Conids: de meest gif.webptige slakken ter wereld

Inhoudsopgave:

Anonim

de coniden (Conidae) zijn een familie van buikpotige weekdieren, algemeen bekend als kegels. Tot op heden zijn er meer dan 700 verschillende soorten beschreven, die sinds de oudheid in alle tropische en subtropische zeeën van de planeet leven.

Deze wezens zijn populair vanwege hun prachtig gevormde schelpen en krachtige vergif.webpten.

Coniden zijn gevaarlijk mooi

Het is interessant om te weten dat deze weekdieren carnivoren zijn en dat ze, om hun prooi te vangen, gebruik maken van een gif.webptig orgaan. Dit bestaat uit een harpoenvormige tand die gevoed wordt door de klier die het gif.webp produceert, krachtig genoeg om prooien, meestal andere weekdieren, wormen en kleine vissen, te verlammen.
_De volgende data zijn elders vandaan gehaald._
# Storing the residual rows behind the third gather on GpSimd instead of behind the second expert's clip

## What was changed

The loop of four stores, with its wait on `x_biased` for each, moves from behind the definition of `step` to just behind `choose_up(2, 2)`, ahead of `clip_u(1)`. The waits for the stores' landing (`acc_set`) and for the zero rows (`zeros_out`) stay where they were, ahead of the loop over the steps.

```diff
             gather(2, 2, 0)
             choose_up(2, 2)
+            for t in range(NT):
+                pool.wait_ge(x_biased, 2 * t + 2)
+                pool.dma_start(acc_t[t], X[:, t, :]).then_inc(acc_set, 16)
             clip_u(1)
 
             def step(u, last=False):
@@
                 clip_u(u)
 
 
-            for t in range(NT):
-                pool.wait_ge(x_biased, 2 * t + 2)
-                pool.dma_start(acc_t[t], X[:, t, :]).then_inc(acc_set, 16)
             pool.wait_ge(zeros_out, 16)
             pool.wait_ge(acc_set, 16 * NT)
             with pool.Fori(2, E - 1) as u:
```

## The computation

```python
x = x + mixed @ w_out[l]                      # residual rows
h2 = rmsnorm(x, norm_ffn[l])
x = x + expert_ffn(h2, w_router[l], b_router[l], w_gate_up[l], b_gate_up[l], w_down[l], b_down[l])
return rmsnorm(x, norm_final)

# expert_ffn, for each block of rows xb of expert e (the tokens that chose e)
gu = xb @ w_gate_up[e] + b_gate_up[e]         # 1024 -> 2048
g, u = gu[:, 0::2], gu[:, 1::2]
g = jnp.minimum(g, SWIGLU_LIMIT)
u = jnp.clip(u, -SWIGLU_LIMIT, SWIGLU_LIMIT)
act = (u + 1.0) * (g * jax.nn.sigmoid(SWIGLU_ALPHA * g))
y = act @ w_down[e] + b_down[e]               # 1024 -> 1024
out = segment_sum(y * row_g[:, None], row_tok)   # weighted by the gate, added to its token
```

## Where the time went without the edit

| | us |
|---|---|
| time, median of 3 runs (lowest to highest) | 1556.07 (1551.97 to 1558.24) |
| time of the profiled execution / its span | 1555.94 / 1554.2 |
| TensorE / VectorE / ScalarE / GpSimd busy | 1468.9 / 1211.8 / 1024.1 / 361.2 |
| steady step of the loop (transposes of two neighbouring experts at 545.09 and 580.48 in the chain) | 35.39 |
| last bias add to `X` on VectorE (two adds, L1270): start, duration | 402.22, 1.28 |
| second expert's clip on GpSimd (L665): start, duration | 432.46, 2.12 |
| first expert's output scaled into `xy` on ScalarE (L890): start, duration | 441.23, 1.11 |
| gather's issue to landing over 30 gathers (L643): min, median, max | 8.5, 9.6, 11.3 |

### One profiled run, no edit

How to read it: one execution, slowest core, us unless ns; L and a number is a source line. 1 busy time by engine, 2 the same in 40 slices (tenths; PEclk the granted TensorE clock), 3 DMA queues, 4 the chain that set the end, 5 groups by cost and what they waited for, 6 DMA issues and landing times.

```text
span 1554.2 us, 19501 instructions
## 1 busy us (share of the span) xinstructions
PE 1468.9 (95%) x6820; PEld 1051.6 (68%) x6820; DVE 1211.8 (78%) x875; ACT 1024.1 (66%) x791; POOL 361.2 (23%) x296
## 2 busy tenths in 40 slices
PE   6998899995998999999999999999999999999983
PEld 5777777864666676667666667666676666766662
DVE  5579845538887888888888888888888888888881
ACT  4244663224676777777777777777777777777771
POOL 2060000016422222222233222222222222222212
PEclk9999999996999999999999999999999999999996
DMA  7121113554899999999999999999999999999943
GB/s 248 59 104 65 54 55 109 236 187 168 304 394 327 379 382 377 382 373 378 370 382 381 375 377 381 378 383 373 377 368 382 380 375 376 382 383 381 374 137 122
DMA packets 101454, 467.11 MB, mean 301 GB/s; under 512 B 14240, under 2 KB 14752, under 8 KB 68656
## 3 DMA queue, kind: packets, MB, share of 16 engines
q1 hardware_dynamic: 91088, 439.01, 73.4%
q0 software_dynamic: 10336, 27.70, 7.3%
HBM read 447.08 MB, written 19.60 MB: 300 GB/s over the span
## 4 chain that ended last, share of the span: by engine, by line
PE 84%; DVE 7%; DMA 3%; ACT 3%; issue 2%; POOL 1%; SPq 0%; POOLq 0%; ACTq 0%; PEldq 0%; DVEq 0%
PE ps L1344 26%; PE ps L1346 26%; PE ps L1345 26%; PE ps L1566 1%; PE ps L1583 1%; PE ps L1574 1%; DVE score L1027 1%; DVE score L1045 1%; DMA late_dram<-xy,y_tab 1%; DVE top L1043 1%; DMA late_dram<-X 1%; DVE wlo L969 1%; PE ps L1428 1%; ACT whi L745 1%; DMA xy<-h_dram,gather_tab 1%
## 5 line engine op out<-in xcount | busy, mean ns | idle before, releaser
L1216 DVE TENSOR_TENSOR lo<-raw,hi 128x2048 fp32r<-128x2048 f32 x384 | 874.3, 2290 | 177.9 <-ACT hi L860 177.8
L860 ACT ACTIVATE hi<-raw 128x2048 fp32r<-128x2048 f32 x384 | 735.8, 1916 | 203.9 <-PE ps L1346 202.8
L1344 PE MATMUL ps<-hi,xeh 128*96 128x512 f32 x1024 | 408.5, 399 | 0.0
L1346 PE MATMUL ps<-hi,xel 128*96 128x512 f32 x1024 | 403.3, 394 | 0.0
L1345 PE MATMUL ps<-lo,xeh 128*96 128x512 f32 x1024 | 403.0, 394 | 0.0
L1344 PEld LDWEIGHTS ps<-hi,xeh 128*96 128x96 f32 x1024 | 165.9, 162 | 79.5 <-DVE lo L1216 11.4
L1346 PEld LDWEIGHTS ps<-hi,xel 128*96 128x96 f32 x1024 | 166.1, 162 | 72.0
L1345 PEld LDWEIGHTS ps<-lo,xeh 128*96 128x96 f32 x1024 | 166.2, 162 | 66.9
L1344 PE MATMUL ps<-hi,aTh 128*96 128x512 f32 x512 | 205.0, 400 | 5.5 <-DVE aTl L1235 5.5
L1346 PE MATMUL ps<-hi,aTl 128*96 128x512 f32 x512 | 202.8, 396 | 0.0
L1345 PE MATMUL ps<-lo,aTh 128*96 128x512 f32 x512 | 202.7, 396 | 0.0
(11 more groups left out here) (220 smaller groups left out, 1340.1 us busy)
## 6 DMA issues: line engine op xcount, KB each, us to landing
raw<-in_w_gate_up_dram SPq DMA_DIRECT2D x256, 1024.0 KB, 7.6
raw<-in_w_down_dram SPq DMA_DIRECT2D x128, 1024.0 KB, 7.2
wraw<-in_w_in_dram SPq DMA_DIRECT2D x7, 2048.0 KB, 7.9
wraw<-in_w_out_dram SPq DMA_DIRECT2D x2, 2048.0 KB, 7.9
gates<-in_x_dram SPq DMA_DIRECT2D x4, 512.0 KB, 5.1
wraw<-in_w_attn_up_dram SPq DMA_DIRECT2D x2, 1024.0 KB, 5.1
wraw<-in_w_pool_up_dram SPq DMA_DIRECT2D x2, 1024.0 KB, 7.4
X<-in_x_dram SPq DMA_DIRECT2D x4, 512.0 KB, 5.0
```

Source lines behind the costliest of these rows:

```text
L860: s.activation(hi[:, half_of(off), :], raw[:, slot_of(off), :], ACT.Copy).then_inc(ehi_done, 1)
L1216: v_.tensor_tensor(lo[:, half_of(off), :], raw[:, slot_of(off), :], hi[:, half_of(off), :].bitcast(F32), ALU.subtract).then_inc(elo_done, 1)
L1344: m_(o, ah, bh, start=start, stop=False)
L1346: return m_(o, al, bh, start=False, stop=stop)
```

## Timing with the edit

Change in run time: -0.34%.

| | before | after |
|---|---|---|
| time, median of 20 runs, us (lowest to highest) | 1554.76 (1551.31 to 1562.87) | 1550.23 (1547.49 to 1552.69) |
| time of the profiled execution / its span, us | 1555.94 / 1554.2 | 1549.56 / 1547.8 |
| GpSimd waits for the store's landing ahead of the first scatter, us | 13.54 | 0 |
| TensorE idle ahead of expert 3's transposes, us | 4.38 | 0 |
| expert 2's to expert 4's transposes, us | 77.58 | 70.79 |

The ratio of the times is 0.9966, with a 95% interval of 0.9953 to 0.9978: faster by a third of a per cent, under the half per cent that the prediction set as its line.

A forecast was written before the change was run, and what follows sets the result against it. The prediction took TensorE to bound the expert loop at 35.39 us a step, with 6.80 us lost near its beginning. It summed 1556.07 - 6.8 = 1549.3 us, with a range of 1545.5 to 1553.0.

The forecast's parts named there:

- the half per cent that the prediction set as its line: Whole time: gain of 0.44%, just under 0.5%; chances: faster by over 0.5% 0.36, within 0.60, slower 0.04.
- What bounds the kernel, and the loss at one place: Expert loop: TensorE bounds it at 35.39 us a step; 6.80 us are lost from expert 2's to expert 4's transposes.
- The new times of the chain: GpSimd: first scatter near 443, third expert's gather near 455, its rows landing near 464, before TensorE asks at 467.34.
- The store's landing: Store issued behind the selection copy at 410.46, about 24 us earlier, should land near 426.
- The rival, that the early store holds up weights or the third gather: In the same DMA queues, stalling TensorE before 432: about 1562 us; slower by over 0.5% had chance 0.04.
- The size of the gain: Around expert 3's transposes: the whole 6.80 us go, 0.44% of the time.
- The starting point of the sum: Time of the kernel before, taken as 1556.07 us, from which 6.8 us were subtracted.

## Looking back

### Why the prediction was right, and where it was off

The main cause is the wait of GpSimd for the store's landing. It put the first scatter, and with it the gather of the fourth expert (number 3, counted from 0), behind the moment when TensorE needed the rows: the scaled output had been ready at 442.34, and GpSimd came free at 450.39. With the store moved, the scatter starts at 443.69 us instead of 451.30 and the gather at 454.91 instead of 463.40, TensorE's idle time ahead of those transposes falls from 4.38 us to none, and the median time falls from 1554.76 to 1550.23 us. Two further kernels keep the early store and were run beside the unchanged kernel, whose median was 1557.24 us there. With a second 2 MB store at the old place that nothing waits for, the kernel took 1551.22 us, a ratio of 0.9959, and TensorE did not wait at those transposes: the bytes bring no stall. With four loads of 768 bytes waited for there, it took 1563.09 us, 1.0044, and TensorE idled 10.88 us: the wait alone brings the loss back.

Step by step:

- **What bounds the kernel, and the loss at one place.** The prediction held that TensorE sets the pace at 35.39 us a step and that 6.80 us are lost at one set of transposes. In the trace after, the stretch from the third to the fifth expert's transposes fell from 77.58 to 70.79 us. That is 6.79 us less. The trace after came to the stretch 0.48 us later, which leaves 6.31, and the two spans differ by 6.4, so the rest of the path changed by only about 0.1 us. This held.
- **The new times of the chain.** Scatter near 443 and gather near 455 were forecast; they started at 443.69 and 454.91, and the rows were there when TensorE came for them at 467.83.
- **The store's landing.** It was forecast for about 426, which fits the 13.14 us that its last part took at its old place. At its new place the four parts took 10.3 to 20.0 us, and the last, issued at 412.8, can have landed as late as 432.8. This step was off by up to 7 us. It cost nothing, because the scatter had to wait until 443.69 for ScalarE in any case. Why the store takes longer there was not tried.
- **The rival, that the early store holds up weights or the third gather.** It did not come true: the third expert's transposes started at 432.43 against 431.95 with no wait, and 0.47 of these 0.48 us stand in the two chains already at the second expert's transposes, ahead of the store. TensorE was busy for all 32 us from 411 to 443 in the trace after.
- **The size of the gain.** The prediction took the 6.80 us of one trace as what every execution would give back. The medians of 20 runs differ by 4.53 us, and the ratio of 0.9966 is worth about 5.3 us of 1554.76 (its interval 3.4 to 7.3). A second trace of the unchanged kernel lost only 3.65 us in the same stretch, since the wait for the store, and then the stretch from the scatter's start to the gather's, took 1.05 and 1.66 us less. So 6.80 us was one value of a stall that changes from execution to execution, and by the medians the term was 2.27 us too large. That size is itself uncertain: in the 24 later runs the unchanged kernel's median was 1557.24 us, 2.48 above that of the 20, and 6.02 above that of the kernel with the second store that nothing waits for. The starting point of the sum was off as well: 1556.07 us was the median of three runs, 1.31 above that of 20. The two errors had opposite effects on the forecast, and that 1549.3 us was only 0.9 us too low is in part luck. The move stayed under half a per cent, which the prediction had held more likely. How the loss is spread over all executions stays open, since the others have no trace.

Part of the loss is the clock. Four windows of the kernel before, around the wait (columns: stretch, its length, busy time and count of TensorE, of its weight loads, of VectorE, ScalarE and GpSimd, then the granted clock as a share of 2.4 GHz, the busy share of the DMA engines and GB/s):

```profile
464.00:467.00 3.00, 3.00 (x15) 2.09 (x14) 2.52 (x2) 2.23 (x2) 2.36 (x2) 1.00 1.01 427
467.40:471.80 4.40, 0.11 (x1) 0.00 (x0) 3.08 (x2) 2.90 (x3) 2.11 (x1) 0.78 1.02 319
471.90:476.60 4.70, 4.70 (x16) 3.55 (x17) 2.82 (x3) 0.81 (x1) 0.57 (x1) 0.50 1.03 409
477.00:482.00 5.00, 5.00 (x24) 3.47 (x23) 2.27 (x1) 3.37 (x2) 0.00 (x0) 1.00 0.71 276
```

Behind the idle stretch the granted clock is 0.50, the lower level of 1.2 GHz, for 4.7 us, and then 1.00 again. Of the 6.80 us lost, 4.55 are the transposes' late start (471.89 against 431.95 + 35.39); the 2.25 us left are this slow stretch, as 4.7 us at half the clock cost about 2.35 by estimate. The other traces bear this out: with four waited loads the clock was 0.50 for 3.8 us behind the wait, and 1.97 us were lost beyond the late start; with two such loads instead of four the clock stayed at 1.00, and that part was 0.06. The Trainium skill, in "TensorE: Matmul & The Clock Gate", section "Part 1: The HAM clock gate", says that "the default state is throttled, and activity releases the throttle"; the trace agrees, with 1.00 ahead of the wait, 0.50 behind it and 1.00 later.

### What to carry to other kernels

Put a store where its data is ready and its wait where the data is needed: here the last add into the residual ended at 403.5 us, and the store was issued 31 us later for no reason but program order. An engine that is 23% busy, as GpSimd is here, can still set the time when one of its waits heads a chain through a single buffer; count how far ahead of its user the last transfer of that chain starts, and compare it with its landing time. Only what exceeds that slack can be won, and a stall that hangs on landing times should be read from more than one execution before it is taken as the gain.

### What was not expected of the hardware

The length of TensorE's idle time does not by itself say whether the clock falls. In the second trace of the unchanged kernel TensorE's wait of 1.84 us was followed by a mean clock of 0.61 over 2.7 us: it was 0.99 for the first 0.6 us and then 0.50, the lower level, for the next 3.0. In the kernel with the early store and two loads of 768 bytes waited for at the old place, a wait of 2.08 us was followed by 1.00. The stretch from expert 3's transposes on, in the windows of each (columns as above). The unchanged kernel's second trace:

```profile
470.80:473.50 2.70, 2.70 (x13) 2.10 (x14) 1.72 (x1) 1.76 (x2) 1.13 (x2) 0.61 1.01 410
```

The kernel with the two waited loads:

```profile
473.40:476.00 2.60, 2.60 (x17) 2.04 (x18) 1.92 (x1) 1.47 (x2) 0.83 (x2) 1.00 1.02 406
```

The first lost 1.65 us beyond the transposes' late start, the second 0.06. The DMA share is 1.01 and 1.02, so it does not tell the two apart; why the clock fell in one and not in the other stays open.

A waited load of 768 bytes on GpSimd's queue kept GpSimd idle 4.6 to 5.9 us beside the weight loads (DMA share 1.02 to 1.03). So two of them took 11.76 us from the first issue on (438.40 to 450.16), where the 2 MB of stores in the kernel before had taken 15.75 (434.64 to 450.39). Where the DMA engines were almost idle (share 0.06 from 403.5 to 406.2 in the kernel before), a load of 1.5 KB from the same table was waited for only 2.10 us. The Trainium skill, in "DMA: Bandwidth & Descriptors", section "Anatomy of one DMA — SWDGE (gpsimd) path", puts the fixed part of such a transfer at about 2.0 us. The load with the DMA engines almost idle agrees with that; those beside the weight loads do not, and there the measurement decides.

In de conid-familie zijn er soorten zoals: Conus geographus, Conus aulicus, Conus textiel, Conus marmoreus, of Conus luipaard, met vergif.webpten die zo krachtig zijn dat ze de dood van een persoon kunnen veroorzaken. Het is belangrijk om te benadrukken dat elke soort kegelslak produceert een ander gif.webp.

Elk gif.webp is het resultaat van een mengsel van honderden tot duizenden individuele gif.webpstoffen, conotoxinen genaamd.

Ondanks de erkende traagheid van slakken, kunnen coniden hun slurf heel snel afschieten, erin slagen een prooi te verlammen en in te slikken die even groot is als zijn schild of nog groter. Er zijn studies die hebben aangetoond dat deze wezens selectief de samenstelling van het gif.webp kunnen veranderen, om het aan elke prooi aan te passen.

Coniden als potentiële bron van medicinale verbindingen

Gezien de voortreffelijke selectiviteit van conid-gif.webp, bestaat er al tientallen jaren de intentie om deze natuurlijke verbindingen te exploiteren om medicijnen te ontwikkelen.

Conotoxinen worden gebruikt als farmacologische hulpmiddelen om pijnsignalering te bestuderen, ze hebben het potentieel om een nieuwe klasse van pijnstillers te worden. Naarmate de wetenschap geavanceerdere analysemethoden ontwikkelt, wordt de studie van conidegif.webp veelbelovender.

In de afgelopen jaren is er vooruitgang geboekt bij de ontdekking van veel nieuwe conotoxinesequenties van therapeutisch belang. Desalniettemin, synthese en karakterisering van geneesmiddelen waren relatief langzamer.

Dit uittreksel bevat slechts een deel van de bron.